Excerpts from a dataset:
══════

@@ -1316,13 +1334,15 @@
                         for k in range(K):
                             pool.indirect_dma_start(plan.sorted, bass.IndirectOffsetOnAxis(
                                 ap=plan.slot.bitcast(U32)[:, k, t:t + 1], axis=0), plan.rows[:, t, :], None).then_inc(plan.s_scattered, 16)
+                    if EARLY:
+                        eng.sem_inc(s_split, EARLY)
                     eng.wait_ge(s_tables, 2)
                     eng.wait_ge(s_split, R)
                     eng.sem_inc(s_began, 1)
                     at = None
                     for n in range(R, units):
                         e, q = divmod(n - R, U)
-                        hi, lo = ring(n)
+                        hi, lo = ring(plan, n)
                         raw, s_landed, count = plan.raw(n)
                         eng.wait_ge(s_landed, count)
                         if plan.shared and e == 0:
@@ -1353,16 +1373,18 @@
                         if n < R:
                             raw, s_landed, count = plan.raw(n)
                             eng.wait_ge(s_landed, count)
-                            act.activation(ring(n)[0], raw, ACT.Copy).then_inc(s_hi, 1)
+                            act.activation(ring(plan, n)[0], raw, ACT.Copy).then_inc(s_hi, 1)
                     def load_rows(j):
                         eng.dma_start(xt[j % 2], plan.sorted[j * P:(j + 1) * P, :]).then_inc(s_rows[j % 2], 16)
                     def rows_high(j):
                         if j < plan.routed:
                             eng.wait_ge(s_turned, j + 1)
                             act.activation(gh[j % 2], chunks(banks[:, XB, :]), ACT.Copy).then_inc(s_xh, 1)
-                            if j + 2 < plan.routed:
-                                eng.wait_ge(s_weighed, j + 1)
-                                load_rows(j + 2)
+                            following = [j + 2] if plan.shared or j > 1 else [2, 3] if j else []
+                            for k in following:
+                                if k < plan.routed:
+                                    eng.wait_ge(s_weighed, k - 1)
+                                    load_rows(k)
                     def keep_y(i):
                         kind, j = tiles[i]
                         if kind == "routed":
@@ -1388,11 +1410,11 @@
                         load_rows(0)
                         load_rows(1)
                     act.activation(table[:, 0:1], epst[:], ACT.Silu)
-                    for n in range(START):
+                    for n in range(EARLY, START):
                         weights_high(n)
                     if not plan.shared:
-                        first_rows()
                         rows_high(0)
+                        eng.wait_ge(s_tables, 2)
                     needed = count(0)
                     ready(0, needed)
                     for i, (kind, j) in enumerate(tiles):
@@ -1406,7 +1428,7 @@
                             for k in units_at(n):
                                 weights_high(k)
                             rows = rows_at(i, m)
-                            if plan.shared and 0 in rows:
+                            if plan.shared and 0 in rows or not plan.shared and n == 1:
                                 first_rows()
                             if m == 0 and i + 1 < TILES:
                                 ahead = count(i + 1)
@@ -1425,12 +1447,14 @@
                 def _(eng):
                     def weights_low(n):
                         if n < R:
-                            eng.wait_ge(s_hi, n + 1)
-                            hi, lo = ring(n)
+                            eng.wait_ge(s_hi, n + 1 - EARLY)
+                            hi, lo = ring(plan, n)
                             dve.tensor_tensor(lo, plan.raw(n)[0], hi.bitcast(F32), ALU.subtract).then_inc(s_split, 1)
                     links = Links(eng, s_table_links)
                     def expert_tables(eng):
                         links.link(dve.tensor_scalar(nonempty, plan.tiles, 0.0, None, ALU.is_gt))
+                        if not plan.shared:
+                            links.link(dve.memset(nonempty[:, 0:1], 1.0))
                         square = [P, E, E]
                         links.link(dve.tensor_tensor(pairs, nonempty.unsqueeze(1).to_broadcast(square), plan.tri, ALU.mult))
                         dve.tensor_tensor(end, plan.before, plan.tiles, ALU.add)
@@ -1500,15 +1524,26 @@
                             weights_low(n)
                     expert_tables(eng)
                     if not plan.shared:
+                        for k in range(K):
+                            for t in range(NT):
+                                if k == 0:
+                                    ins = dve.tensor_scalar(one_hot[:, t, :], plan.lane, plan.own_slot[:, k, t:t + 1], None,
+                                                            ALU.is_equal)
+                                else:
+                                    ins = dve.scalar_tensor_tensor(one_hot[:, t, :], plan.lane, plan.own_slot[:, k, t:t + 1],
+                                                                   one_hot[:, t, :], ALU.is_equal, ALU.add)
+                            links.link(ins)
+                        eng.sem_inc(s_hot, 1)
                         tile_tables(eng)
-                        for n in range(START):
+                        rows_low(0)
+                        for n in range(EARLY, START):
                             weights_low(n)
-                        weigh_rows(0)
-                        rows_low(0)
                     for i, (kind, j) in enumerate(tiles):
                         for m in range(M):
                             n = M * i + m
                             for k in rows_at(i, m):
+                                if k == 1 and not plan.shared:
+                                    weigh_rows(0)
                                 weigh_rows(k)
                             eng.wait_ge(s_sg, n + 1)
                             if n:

══════

▶ _TRY IT_
You are asked to transcribe all of the data above exactly.

▶ _RESPONSE BOX_
@@ -1316,13 +1334,15 @@
                         for k in range(K):
                             pool.indirect_dma_start(plan.sorted, bass.IndirectOffsetOnAxis(
                                 ap=plan.slot.bitcast(U32)[:, k, t:t + 1], axis=0), plan.rows[:, t, :], None).then_inc(plan.s_scattered, 16)
+                    if EARLY:
+                        eng.sem_inc(s_split, EARLY)
                     eng.wait_ge(s_tables, 2)
                     eng.wait_ge(s_split, R)
                     eng.sem_inc(s_began, 1)
                     at = None
                     for n in range(R, units):
                         e, q = divmod(n - R, U)
-                        hi, lo = ring(n)
+                        hi, lo = ring(plan, n)
                         raw, s_landed, count = plan.raw(n)
                         eng.wait_ge(s_landed, count)
                         if plan.shared and e == 0:
@@ -1353,16 +1373,18 @@
                         if n < R:
                             raw, s_landed, count = plan.raw(n)
                             eng.wait_ge(s_landed, count)
-                            act.activation(ring(n)[0], raw, ACT.Copy).then_inc(s_hi, 1)
+                            act.activation(ring(plan, n)[0], raw, ACT.Copy).then_inc(s_hi, 1)
                     def load_rows(j):
                         eng.dma_start(xt[j % 2], plan.sorted[j * P:(j + 1) * P, :]).then_inc(s_rows[j % 2], 16)
                     def rows_high(j):
                         if j < plan.routed:
                             eng.wait_ge(s_turned, j + 1)
                             act.activation(gh[j % 2], chunks(banks[:, XB, :]), ACT.Copy).then_inc(s_xh, 1)
-                            if j + 2 < plan.routed:
-                                eng.wait_ge(s_weighed, j + 1)
-                                load_rows(j + 2)
+                            following = [j + 2] if plan.shared or j > 1 else [2, 3] if j else []
+                            for k in following:
+                                if k < plan.routed:
+                                    eng.wait_ge(s_weighed, k - 1)
+                                    load_rows(k)
                     def keep_y(i):
                         kind, j = tiles[i]
                         if kind == "routed":
@@ -1388,11 +1410,11 @@
                         load_rows(0)
                         load_rows(1)
                     act.activation(table[:, 0:1], epst[:], ACT.Silu)
-                    for n in range(START):
+                    for n in range(EARLY, START):
                         weights_high(n)
                     if not plan.shared:
-                        first_rows()
                         rows_high(0)
+                        eng.wait_ge(s_tables, 2)
                     needed = count(0)
                     ready(0, needed)
                     for i, (kind, j) in enumerate(tiles):
@@ -1406,7 +1428,7 @@
                             for k in units_at(n):
                                 weights_high(k)
                             rows = rows_at(i, m)
-                            if plan.shared and 0 in rows:
+                            if plan.shared and 0 in rows or not plan.shared and n == 1:
                                 first_rows()
                             if m == 0 and i + 1 < TILES:
                                 ahead = count(i + 1)
@@ -1425,12 +1447,14 @@
                 def _(eng):
                     def weights_low(n):
                         if n < R:
-                            eng.wait_ge(s_hi, n + 1)
-                            hi, lo = ring(n)
+                            eng.wait_ge(s_hi, n + 1 - EARLY)
+                            hi, lo = ring(plan, n)
                             dve.tensor_tensor(lo, plan.raw(n)[0], hi.bitcast(F32), ALU.subtract).then_inc(s_split, 1)
                     links = Links(eng, s_table_links)
                     def expert_tables(eng):
                         links.link(dve.tensor_scalar(nonempty, plan.tiles, 0.0, None, ALU.is_gt))
+                        if not plan.shared:
+                            links.link(dve.memset(nonempty[:, 0:1], 1.0))
                         square = [P, E, E]
                         links.link(dve.tensor_tensor(pairs, nonempty.unsqueeze(1).to_broadcast(square), plan.tri, ALU.mult))
                         dve.tensor_tensor(end, plan.before, plan.tiles, ALU.add)
@@ -1500,15 +1524,26 @@
                             weights_low(n)
                     expert_tables(eng)
                     if not plan.shared:
+                        for k in range(K):
+                            for t in range(NT):
+                                if k == 0:
+                                    ins = dve.tensor_scalar(one_hot[:, t, :], plan.lane, plan.own_slot[:, k, t:t + 1], None,
+                                                            ALU.is_equal)
+                                else:
+                                    ins = dve.scalar_tensor_tensor(one_hot[:, t, :], plan.lane, plan.own_slot[:, k, t:t + 1],
+                                                                   one_hot[:, t, :], ALU.is_equal, ALU.add)
+                            links.link(ins)
+                        eng.sem_inc(s_hot, 1)
                         tile_tables(eng)
-                        for n in range(START):
+                        rows_low(0)
+                        for n in range(EARLY, START):
                             weights_low(n)
-                        weigh_rows(0)
-                        rows_low(0)
                     for i, (kind, j) in enumerate(tiles):
                         for m in range(M):
                             n = M * i + m
                             for k in rows_at(i, m):
+                                if k == 1 and not plan.shared:
+                                    weigh_rows(0)
                                 weigh_rows(k)
                             eng.wait_ge(s_sg, n + 1)
                             if n:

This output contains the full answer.